* Input records
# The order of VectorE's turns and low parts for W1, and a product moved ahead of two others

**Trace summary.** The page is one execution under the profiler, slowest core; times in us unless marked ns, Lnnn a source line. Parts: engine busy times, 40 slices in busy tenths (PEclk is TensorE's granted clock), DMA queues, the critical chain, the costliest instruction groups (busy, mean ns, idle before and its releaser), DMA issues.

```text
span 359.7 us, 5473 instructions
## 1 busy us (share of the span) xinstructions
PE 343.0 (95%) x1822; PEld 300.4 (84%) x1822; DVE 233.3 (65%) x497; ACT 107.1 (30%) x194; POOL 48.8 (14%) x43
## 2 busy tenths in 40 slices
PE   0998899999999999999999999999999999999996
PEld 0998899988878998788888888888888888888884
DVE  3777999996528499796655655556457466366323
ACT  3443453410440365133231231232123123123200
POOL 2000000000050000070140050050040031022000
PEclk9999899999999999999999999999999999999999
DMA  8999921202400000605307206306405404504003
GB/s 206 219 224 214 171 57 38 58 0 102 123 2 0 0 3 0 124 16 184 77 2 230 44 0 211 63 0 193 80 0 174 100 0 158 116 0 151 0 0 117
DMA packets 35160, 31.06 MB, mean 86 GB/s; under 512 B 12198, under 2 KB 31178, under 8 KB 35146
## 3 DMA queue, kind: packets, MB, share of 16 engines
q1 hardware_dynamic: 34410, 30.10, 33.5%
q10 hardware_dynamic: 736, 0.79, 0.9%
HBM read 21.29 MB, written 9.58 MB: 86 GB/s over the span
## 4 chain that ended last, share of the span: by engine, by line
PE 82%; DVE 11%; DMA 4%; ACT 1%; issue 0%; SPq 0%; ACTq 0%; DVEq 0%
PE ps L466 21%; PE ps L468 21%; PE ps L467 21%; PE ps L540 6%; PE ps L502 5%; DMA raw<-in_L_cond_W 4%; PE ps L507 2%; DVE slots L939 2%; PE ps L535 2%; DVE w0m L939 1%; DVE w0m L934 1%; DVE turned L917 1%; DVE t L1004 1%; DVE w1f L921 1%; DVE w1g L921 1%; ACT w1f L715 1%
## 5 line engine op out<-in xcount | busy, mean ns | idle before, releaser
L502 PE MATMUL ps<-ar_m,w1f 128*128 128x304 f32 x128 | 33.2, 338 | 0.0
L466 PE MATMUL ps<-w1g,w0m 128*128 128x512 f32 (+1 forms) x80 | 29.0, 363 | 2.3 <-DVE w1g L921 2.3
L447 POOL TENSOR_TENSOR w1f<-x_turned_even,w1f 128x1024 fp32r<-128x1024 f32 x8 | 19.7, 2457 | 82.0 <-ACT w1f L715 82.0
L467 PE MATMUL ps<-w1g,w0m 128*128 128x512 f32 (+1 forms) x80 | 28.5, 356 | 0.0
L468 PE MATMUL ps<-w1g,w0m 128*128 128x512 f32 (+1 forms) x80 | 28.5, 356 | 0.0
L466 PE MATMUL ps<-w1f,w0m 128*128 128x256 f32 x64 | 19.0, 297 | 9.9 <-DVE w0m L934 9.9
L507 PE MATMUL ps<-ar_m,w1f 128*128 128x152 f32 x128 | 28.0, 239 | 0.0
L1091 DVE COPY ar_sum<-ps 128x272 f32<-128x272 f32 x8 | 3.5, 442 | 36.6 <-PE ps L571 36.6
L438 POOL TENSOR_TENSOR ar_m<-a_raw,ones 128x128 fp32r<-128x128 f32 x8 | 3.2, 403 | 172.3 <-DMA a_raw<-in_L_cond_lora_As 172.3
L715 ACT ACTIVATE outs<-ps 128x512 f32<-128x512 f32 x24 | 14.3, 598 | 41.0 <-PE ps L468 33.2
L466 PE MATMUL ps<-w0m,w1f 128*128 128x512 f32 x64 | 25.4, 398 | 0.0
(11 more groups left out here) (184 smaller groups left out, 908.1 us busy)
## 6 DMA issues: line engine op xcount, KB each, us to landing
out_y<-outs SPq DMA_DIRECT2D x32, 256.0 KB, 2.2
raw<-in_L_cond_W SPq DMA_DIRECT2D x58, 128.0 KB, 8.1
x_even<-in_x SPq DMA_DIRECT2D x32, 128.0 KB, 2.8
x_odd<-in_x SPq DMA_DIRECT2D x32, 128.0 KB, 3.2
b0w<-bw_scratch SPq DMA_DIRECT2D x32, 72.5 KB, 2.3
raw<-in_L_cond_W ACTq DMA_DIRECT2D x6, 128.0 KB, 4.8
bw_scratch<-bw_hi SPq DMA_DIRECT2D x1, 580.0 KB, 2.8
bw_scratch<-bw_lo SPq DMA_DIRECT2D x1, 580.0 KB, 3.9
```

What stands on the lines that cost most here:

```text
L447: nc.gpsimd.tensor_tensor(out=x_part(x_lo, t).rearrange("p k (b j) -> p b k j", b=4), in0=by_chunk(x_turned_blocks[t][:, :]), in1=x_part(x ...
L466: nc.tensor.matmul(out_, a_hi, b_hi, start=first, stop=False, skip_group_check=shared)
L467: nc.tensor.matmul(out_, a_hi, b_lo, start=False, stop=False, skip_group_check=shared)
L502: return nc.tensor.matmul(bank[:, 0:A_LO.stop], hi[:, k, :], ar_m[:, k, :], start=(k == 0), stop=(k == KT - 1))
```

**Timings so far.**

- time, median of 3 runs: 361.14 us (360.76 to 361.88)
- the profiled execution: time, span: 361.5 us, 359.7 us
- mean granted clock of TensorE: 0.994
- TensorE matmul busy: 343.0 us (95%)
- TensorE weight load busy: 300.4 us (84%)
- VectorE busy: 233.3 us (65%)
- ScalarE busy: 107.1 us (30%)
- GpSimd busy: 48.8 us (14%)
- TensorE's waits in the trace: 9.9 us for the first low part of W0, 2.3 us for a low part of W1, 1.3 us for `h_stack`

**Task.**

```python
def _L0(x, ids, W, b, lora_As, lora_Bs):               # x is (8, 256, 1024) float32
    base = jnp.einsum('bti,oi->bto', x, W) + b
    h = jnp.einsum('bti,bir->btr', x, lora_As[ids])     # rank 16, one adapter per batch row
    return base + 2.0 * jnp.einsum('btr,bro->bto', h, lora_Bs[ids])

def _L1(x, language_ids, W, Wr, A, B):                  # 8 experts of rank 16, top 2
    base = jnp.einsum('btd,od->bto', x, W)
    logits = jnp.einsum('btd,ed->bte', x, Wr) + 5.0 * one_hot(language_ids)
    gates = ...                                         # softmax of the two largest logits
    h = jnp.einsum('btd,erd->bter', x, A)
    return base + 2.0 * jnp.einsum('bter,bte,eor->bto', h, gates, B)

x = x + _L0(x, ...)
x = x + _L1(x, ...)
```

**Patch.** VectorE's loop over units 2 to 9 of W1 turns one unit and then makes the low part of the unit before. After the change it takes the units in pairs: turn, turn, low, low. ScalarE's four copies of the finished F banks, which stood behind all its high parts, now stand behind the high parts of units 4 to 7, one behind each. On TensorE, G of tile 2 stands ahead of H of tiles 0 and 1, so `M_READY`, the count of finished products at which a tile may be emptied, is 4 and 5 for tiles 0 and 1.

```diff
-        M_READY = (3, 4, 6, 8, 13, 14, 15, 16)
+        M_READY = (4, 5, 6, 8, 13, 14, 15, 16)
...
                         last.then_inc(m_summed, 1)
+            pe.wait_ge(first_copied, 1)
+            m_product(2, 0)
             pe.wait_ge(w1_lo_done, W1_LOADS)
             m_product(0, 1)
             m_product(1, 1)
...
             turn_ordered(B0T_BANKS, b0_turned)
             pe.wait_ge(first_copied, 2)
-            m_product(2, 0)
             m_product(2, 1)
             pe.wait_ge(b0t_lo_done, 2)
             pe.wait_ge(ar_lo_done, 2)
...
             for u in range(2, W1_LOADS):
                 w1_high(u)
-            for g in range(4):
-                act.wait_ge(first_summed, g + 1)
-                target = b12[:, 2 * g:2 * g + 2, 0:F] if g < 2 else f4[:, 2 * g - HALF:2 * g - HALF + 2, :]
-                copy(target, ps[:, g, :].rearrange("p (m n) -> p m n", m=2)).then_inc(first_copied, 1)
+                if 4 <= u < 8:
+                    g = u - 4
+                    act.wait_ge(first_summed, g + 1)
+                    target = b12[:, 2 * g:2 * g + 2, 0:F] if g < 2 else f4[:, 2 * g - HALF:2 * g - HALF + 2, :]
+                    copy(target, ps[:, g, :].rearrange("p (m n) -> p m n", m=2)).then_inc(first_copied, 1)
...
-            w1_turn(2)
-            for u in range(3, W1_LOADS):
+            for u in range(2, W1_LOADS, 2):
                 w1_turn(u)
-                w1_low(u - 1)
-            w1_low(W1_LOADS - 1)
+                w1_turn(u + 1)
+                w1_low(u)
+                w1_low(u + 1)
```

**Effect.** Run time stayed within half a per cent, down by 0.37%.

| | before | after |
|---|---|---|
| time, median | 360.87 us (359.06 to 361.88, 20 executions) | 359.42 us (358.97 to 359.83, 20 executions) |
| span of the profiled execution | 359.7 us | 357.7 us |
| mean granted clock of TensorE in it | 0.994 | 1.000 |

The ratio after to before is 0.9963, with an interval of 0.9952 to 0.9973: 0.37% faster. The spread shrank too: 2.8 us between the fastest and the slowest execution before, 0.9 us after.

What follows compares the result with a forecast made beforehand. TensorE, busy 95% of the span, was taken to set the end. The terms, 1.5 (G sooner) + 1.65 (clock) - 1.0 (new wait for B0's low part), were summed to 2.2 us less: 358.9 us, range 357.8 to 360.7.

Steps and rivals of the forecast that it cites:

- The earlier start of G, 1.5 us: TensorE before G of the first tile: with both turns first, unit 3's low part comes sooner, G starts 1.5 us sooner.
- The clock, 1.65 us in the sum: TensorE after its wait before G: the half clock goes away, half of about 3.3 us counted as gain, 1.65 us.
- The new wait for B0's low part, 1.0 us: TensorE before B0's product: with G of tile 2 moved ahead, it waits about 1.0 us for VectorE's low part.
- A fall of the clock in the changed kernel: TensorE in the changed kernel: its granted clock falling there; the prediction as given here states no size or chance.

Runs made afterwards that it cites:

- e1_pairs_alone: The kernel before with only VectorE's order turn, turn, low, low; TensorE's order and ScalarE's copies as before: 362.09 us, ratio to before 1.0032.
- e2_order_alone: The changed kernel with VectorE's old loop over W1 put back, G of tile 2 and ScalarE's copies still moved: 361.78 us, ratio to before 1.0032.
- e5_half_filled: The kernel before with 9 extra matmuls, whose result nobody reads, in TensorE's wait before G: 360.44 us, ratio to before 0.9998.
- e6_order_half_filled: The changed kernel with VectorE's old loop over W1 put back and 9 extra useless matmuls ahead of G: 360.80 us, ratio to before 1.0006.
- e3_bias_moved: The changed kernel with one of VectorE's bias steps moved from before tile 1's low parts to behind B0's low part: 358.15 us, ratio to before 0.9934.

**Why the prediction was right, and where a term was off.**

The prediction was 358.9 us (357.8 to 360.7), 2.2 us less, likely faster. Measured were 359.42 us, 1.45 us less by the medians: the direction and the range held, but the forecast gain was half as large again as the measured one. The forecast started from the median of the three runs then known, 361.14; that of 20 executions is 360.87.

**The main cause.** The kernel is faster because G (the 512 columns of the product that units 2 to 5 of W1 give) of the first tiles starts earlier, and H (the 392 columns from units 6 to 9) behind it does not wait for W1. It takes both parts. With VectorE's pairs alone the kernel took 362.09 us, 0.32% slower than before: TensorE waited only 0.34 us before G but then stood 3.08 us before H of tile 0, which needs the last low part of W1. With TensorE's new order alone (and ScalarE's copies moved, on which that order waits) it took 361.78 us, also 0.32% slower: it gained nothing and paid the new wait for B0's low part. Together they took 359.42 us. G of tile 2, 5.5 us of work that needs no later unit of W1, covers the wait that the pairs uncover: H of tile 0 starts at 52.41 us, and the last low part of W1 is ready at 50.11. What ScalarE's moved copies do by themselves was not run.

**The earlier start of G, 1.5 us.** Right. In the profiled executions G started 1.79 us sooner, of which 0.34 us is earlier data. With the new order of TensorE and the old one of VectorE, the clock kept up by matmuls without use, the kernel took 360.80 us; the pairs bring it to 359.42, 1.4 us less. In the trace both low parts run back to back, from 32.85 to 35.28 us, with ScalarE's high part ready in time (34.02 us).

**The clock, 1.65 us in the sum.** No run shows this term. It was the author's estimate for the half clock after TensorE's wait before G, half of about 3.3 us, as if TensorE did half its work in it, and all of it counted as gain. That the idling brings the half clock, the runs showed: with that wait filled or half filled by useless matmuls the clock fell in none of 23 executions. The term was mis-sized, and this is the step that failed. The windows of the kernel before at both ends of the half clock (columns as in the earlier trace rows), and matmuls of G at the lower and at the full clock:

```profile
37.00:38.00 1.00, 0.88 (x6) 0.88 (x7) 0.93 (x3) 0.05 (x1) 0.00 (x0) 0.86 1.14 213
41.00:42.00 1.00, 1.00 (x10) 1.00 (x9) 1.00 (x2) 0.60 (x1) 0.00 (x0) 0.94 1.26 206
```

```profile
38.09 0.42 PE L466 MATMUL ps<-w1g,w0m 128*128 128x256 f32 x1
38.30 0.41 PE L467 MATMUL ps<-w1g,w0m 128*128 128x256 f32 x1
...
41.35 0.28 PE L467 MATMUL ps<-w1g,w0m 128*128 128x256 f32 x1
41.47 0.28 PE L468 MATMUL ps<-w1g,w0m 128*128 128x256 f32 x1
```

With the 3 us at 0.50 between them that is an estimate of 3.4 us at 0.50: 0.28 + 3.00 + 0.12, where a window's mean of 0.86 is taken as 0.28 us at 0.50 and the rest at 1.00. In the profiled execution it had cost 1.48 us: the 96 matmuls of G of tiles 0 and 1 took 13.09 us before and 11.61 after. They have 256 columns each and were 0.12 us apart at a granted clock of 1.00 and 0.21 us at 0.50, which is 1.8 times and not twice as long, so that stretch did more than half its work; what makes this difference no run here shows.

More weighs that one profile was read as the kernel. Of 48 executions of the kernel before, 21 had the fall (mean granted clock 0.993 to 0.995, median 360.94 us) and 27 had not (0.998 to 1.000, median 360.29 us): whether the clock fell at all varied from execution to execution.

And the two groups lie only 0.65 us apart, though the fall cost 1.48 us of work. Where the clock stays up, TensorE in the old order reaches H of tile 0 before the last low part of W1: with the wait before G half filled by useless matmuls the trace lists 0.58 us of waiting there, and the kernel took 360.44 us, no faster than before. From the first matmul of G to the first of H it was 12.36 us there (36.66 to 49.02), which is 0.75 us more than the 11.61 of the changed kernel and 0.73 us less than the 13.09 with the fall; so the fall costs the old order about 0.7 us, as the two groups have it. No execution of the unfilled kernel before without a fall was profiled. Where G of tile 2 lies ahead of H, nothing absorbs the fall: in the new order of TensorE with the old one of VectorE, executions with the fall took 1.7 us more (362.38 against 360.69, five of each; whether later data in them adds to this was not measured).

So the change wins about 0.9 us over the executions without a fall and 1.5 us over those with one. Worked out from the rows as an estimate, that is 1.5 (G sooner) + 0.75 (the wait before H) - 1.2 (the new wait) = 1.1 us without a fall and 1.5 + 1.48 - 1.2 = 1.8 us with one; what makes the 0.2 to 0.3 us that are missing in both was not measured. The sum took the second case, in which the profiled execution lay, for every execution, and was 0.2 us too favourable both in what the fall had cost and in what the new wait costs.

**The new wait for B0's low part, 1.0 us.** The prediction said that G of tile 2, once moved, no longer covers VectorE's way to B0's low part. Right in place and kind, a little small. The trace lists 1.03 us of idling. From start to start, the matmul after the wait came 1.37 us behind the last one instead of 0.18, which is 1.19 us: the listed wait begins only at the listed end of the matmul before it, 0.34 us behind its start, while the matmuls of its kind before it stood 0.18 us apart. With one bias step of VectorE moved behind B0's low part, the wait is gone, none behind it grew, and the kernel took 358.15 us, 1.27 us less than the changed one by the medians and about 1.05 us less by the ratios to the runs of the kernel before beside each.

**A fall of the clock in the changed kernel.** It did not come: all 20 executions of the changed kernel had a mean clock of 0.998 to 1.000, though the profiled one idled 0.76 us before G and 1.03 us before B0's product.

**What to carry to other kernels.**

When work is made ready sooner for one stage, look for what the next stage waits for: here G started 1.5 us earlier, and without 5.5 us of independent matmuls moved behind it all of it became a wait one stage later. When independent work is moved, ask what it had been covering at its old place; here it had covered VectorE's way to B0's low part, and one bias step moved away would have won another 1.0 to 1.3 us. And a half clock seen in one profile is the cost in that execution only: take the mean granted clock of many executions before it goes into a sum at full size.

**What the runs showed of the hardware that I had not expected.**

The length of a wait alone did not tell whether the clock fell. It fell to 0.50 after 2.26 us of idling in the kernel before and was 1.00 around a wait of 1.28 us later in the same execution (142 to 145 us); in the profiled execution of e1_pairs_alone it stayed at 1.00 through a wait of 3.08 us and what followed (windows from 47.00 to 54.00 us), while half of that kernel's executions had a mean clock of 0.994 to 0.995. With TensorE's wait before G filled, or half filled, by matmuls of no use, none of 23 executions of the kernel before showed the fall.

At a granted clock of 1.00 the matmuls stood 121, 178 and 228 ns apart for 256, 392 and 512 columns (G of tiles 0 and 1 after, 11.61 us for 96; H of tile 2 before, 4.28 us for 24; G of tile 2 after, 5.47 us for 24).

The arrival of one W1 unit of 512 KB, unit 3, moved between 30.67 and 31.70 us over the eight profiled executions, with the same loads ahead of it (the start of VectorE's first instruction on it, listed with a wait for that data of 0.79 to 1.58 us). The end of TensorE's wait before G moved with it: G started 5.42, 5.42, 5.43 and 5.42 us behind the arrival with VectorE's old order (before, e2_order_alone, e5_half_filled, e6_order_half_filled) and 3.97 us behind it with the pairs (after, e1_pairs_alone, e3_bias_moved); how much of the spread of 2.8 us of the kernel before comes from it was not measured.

* Exercise objective
Find all the lines with "shared" in the data and copy them.

* Your response
L466: nc.tensor.matmul(out_, a_hi, b_hi, start=first, stop=False, skip_group_check=shared)
L467: nc.tensor.matmul(out_, a_hi, b_lo, start=False, stop=False, skip_group_check=shared)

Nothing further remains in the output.